Выстрел прозвучал не громче хлопка пробки, вылетающей из бутылки шампанского. В первое мгновение я даже не осознал, что это был именно выстрел, и направлен он был в Дортмундера. А тот, казалось, не мог понять, что случилось. Из этого я заключил, что выстрел или предназначался мне, или не попал в цель.

Но тут Дортмундер, все еще сохраняя на лице злорадную гримасу, медленно осел на землю, словно марионетка, нити которой кукольник выпустил из руки.

Пожалуй, только спустя минуту я смог оторвать от него взгляд и лишь после этого обрел способность двигаться. Меня так трясло, что я с трудом нагнулся и взял маленький, похожий на детский, арбалет из мертвой руки.

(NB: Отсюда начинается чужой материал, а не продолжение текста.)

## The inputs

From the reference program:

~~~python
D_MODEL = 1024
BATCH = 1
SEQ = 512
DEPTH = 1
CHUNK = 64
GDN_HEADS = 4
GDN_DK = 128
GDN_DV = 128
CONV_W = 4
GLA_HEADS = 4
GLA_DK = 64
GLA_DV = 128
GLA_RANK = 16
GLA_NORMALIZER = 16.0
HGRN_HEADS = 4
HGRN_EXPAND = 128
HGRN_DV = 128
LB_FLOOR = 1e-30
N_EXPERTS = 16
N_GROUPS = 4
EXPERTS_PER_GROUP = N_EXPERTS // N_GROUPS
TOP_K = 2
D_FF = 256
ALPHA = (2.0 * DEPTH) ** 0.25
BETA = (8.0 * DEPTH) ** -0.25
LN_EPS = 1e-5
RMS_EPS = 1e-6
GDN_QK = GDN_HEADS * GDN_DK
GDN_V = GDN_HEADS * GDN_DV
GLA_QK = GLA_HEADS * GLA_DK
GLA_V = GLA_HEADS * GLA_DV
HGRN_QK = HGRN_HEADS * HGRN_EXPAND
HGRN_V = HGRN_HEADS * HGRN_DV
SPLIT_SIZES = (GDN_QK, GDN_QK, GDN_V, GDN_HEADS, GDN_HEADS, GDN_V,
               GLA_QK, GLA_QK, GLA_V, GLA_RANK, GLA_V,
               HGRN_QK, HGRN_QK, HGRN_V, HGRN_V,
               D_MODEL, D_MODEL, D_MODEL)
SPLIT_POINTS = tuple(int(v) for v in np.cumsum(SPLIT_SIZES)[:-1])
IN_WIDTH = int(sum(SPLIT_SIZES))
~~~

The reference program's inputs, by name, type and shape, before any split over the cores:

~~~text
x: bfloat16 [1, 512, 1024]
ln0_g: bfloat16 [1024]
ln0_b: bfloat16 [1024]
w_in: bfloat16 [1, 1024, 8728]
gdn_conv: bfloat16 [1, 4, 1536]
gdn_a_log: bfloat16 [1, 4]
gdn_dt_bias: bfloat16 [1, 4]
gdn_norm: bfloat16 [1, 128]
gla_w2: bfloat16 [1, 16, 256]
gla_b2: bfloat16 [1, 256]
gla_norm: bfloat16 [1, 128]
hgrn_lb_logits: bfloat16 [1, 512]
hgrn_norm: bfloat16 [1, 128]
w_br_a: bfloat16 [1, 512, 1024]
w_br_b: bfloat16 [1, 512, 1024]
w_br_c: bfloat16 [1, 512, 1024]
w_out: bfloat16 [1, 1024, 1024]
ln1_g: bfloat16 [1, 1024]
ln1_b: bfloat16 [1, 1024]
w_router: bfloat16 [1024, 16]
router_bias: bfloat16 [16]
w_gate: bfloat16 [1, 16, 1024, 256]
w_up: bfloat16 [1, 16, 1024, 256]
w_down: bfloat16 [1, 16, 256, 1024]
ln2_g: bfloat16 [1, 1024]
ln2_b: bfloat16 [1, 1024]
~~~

– Это просто смешно, – раздался голос Пенелопы Хелспай, вышедшей из-за кустов совсем рядом со мной, – ведь меня прислали убить вас, а я спасла вас от смерти. – Ее щека была испачкана грязью, платье порвано на плече, но других видимых повреждений на ней не было заметно. Она не направляла на меня свой револьвер флотского образца, но и не опускала его. – Не считайте, что мы с вами находимся в одном лагере, это было бы ошибкой. На сегодня мы с вами стали временными союзниками, поскольку преследовали одни и те же цели, точно такие же, как у Британии и Германии насчет этого драгоценного Соглашения, которое вы пытаетесь спасти от злоумышленников. У меня есть свои причины оставить вас в живых, а не то вы сейчас лежали бы рядом с этой падалью. – Она с таким отвращением пнула ногой труп Дортмундера, что это вызвало у меня прилив неприязни к ней.

– Боюсь, что поблизости могут оказаться и другие, – перебил я, посмотрев на арбалет, который держал в руке.

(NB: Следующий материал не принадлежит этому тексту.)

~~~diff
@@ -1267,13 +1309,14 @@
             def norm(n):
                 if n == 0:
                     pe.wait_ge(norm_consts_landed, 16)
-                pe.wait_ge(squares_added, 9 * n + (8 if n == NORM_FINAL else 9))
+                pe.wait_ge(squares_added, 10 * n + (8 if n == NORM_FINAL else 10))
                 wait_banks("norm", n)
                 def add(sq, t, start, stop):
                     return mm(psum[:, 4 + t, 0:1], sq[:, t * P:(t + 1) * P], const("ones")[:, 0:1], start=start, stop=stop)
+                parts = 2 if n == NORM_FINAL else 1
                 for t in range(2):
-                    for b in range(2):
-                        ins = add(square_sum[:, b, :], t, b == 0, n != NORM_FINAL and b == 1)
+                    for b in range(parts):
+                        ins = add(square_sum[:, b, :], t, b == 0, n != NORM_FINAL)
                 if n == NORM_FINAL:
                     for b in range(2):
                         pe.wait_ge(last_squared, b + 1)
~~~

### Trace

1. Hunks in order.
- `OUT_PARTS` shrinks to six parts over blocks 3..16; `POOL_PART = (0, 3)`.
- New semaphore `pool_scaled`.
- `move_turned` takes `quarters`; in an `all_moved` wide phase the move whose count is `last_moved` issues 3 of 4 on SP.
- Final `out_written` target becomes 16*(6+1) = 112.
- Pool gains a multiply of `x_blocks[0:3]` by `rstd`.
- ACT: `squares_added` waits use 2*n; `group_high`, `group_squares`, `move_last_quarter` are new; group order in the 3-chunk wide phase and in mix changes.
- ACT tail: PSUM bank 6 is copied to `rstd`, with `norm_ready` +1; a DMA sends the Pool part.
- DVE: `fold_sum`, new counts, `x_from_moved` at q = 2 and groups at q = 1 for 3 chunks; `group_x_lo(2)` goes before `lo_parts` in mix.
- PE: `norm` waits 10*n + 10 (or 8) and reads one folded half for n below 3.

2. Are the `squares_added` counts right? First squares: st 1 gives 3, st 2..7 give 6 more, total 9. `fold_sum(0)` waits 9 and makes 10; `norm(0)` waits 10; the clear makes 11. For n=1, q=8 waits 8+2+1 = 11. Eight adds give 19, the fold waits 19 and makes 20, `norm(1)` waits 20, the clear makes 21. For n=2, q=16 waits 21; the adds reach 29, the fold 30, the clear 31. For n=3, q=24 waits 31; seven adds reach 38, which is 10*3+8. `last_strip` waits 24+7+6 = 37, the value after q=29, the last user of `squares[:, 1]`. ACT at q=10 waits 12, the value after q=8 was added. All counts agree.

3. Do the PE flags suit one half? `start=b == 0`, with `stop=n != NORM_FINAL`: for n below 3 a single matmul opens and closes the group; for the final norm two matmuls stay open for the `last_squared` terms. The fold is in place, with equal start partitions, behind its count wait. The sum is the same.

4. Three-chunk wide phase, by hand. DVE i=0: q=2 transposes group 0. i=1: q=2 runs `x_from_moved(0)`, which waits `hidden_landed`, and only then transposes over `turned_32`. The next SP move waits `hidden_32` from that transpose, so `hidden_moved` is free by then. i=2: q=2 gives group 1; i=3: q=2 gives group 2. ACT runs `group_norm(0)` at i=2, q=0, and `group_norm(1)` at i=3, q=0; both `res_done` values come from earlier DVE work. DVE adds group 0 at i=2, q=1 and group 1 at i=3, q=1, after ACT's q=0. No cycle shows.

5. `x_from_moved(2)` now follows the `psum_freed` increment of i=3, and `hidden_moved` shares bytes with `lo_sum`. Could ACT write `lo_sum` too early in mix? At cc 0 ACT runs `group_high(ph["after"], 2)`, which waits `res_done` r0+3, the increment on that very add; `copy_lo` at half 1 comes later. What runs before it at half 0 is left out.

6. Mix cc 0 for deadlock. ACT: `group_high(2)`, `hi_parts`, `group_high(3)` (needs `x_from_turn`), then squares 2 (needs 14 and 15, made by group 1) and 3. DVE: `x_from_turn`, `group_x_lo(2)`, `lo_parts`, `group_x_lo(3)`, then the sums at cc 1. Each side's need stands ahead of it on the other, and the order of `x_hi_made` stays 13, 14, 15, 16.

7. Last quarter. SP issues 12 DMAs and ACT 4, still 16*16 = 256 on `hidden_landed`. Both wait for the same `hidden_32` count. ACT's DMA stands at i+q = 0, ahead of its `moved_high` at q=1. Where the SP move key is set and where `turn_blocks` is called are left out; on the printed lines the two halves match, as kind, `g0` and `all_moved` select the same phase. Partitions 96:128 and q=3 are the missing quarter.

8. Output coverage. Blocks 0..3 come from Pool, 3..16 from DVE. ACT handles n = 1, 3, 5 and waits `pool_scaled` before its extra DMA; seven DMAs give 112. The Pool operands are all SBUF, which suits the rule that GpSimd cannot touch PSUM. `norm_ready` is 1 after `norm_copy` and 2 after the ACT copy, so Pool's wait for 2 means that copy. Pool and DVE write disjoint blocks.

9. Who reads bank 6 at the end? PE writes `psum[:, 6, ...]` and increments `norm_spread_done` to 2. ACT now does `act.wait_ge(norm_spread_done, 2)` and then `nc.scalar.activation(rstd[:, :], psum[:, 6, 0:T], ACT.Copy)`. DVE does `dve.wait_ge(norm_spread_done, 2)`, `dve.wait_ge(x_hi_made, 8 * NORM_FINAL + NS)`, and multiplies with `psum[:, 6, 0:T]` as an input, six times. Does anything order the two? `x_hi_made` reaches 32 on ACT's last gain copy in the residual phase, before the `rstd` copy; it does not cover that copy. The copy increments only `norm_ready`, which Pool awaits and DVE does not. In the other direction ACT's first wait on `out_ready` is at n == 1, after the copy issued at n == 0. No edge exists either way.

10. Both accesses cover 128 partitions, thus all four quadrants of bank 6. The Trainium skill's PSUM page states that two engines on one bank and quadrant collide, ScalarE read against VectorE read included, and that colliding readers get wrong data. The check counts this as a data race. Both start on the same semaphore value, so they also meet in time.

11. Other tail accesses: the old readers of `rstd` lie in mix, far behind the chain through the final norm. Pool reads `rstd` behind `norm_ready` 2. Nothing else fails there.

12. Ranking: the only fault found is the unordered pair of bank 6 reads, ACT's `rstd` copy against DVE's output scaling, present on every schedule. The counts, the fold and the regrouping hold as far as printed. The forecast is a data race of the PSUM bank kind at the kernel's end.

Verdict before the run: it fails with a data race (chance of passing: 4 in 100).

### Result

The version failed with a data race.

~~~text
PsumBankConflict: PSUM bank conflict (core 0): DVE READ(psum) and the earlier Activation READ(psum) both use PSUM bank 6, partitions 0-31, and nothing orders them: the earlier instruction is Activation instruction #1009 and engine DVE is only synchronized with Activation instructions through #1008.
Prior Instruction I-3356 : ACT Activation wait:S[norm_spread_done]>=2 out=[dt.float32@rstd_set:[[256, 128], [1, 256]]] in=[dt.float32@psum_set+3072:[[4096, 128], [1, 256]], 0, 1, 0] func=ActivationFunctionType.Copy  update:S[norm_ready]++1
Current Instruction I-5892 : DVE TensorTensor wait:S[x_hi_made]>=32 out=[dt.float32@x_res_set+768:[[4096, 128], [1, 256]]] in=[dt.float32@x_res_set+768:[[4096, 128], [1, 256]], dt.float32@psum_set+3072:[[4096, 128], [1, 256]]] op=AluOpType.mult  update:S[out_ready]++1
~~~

– Да. Не следует задерживаться здесь. – Она оглянулась. – А где шотландец? И мистер Холмс?

– Мистер Холмс, – ответил тот из-за куста, – только что разделался с двумя стражниками Братства. Вас можно поздравить, моя дорогая, с мудрым решением, которое вы приняли относительно Гатри. Мне очень не хотелось бы убивать вас. – Он отвесил даме светский поклон, что в этой ситуации выглядело странно, учитывая многочисленные пятна от раздавленных спелых виноградин на его потрепанной одежде.

Я уже справился с нервной дрожью. Недавнее потрясение сменилось вернувшимся ощущением чрезвычайной уязвимости. Казалось, что никакая защита не способна теперь уберечь меня от опасности. В одной руке я держал арбалет, а другой нащупывал в кармане пистолет. Мне хотелось как-то выразить свою благодарность мисс Хелспай, а также предупредить о моих предчувствиях, но слова не шли на язык. Я отказался от этого намерения и стал вместе с остальными прислушиваться, чтобы не пропустить появления новых охотников.

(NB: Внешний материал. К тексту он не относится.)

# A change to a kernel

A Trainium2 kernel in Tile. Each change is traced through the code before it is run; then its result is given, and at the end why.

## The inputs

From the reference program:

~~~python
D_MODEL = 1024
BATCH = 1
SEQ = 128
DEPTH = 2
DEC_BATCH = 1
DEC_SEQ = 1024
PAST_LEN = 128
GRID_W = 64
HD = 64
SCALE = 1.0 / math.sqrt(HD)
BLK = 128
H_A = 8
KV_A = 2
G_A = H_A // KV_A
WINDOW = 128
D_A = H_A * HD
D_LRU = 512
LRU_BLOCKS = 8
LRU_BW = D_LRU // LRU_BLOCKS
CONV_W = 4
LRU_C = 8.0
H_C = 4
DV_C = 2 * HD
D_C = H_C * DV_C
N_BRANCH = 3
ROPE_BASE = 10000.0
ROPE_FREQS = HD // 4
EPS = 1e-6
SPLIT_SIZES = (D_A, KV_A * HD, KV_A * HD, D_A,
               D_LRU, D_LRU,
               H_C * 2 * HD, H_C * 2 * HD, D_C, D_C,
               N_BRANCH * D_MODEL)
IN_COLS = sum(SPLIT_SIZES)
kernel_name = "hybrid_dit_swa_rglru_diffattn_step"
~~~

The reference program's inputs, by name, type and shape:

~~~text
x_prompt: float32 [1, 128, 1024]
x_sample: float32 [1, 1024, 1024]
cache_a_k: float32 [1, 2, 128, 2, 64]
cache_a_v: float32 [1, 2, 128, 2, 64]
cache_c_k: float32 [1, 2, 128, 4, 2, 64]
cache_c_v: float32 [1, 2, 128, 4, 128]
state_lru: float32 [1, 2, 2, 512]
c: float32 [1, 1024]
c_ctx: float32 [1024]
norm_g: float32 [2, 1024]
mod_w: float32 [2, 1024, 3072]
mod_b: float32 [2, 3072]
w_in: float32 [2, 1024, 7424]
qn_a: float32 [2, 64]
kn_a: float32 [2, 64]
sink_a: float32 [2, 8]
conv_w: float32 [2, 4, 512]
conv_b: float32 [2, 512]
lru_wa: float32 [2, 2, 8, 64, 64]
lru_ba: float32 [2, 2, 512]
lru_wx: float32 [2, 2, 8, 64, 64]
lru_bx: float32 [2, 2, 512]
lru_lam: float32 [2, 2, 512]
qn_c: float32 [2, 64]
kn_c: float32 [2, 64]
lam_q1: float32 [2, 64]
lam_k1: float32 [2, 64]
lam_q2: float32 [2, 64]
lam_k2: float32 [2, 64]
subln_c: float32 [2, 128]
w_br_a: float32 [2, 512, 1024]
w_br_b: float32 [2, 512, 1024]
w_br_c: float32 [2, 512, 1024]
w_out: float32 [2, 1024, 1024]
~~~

– Гатри, – обратился ко мне Холмс, направившись вверх, туда, где остался Макмиллан, – оттащите герра Дортмундера в кусты, чтобы его не смогли сразу найти. Нам вовсе не нужно, чтобы Братство направило за нами следом целый почетный эскорт.

– Как получилось, что нас нашел Дортмундер, а не кто-то другой? – задал я наконец вопрос, волновавший меня сильнее всего.

– Он увидел вас сверху, из узких окон-бойниц, – ответила мисс Хелспай. Ее тон был столь же холоден, как и во время нашей утренней встречи.

Как ей удается сохранять спокойствие? – спросил я себя. В отличие от нее, мне приходилось сейчас прилагать большие усилия, чтобы одолеть свербившее меня беспокойство, похожее на панику, в предчувствии грозящей опасности. А теперь мою совесть отяготит груз еще одного погибшего из-за меня человека.

Пенелопа тем временем продолжала:

– Когда поднялась тревога, он взял бинокль и принялся осматривать холмы. Я увидела, как солнце блеснуло на линзах, и узнала его одежду.

– Вы очень внимательны, – не оборачиваясь, сказал Майкрофт Холмс.

– Убийца должен быть внимательным, – ответила девушка. Она направилась вслед за ним, а я между тем оттаскивал тело Дортмундера в кусты, густо росшие между несколькими высокими вязами.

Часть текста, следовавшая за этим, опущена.